Gli stimoli nervosi liberano delle sostanze chimiche che inducono un rigonfiamento dei corpi cavernosi e provocano una dilatazione dei vasi sanguigni. Quando il sangue raggiunge i vasi sanguigni del pene avviene l’erezione. Va precisato però che questi impulsi nervosi e la reazione a catena che si verifica sono processi non controllabili.

Gli effetti collaterali di alcune terapie anticancro provocano un danneggiamento dei nervi, una minore irrorazione sanguigna che, se accompagnate all’incertezza, lo stress, la paura di fallire e sentimenti luttuosi possono rendere più difficile l’erezione.

Può accadere, infine, che, dopo un intervento nell’area della prostata e del bacino, il liquido spermatico finisca nella vescica e che lo sperma venga, quindi, espulso in un secondo momento assieme all’urina. Si tratta un fenomeno noto come eiaculazione retrograda.

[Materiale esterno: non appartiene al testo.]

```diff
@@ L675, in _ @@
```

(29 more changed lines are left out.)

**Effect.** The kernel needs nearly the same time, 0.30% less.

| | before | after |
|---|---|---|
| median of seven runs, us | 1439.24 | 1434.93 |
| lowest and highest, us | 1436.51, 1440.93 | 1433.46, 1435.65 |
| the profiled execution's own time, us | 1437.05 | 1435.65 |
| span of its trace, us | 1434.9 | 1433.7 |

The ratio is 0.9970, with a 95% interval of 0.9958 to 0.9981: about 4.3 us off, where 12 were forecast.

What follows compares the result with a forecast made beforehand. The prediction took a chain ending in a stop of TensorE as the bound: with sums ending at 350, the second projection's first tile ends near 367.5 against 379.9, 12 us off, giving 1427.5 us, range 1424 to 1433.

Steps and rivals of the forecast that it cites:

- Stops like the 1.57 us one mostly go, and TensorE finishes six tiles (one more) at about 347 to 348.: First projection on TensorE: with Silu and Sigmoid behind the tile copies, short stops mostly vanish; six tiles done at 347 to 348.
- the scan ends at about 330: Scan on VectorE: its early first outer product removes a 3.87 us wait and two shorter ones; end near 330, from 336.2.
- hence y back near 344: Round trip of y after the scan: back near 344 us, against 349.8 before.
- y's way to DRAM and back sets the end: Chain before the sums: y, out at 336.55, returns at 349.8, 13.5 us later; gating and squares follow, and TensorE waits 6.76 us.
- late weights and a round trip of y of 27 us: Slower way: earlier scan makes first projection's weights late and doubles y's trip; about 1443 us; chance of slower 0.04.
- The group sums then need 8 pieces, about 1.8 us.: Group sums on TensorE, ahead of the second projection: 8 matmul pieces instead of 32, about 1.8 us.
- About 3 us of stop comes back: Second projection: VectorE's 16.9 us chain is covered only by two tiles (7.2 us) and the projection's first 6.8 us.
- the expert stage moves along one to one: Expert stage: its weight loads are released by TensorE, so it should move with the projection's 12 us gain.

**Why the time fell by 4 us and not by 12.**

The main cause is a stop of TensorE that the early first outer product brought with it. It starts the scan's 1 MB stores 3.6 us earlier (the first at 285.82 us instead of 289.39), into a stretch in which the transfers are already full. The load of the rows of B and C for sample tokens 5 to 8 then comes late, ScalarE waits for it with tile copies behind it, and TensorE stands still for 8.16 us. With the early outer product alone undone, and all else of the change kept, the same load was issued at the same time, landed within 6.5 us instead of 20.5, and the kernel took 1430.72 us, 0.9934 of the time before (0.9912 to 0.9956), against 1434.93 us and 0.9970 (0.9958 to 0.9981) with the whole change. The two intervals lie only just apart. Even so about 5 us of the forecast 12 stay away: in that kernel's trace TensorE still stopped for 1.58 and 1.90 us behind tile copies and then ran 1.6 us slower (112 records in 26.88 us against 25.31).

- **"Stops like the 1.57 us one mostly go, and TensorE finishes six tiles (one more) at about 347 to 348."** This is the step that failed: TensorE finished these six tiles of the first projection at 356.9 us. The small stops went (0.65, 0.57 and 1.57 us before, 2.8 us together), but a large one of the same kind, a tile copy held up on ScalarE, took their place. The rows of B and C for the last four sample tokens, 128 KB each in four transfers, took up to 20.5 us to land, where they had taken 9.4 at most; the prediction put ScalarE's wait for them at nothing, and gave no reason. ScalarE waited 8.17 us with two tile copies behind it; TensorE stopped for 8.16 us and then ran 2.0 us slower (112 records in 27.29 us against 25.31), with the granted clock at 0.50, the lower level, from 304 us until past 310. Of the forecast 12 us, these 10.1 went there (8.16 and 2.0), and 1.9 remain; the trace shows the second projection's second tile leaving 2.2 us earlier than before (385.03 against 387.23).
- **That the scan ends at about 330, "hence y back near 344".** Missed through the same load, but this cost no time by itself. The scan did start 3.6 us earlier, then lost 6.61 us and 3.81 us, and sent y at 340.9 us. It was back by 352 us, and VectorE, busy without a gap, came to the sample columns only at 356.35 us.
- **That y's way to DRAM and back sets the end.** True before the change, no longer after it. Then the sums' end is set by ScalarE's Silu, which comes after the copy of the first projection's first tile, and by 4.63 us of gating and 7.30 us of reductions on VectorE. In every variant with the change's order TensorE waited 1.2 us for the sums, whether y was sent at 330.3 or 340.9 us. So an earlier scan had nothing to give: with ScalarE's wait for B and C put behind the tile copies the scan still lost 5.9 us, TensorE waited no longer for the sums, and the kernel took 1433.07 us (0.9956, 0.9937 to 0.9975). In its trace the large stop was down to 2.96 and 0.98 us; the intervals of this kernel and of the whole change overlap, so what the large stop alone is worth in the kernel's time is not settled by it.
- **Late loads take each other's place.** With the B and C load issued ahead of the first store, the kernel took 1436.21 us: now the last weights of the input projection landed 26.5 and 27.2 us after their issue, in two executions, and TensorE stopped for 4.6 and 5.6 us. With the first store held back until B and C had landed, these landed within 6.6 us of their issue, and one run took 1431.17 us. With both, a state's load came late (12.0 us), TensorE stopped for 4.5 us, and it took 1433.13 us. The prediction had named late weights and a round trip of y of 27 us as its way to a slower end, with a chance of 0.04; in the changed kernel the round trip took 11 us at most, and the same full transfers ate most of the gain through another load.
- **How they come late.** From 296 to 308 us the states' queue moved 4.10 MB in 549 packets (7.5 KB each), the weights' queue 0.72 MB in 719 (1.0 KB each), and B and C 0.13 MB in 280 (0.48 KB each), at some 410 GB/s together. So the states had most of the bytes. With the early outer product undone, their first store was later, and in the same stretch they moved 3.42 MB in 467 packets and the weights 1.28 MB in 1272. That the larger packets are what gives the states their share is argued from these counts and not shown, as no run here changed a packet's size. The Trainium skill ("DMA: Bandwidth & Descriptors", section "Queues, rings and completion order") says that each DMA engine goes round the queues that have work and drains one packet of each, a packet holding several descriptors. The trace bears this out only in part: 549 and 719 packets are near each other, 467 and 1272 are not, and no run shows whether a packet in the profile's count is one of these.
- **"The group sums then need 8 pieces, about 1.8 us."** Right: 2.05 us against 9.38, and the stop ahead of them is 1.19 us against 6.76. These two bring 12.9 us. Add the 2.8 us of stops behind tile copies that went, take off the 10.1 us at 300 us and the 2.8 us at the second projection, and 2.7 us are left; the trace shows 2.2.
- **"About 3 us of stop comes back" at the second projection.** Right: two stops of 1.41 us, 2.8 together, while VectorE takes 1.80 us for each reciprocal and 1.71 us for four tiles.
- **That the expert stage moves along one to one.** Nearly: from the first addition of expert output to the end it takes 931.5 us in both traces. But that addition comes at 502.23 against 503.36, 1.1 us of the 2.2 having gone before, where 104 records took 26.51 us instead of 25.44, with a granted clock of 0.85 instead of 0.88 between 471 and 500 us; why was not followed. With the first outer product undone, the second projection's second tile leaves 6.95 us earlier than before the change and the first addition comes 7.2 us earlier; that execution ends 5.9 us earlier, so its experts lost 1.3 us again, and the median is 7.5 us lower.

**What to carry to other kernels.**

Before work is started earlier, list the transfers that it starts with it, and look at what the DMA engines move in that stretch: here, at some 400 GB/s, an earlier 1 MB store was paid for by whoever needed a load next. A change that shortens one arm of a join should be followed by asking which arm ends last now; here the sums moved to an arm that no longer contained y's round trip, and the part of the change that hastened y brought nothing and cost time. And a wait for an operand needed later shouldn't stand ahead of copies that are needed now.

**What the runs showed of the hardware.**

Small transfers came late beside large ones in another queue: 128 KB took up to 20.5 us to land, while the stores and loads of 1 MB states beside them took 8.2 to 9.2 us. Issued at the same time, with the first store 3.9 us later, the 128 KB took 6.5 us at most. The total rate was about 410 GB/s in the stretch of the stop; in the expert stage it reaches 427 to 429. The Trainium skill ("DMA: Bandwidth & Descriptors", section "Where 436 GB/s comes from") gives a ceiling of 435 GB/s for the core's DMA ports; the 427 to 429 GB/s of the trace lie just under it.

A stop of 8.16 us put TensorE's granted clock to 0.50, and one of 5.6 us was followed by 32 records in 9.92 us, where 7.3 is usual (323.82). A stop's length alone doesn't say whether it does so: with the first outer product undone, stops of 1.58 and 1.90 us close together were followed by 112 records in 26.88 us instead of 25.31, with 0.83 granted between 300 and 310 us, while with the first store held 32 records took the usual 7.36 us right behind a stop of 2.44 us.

Per queste ragioni è fondamentale confrontarsi con il proprio medico senza remore per poter identificare il percorso di riabilitazione più adatto, tenendo sempre in considerazione che anche il pieno coinvolgimento e il dialogo con il partner sono aspetti che facilitano e accelerano il processo di guarigione.

FARMACI E PROTESI PER RISOLVERE GLI EFFETTI COLLATERALI DELL'ORMONOTERAPIA

Nella cura del tumore prostatico e per alcuni casi di cancro testicolare si ricorre a un trattamento mirato al testosterone. La crescita delle cellule del tumore prostatico, infatti, è legata alla presenza del testosterone, un ormone sessuale prodotto principalmente nei testicoli. Per bloccare la crescita del tumore bisogna dunque abbassarne i livelli con dei farmaci specifici.

La pratica dell’ormonoterapia non è però priva di effetti collaterali che sono molto simili a quelli dovuti all’asportazione dei testicoli, come il calo del desiderio e la difficoltà di erezione. Per ridurre queste controindicazioni, il medico potrà valutare, insieme al paziente, di ricorrere a farmaci specifici che inducano l'erezione aumentando l'irrorazione sanguigna nel pene.

La protesi scrotale non è altro che un testicolo artificiale che viene inserito per preservare l’estetica dello scroto aiutando il paziente a riacquisire stima di sé e del proprio corpo.

Esistono poi dei dispositivi a pressione negativa che consistono in un cilindro trasparente all’interno del quale si inserisce il pene e poi aspirando mediante una pompa l’aria all’interno del cilindro, la pressione attorno al pene diminuisce e il sangue affluisce maggiormente all’interno permettendo l’erezione.

La protesi peniena, invece, è costituita da due componenti di cui una, all’interno dell’organo, consta di due cilindri dilatabili, l’altra, posizionata nello scroto, è una specie di pompa che spingendo un liquido all’interno dei due cilindri, induce l’erezione. L’impianto si effettua in anestesia ed è permanente.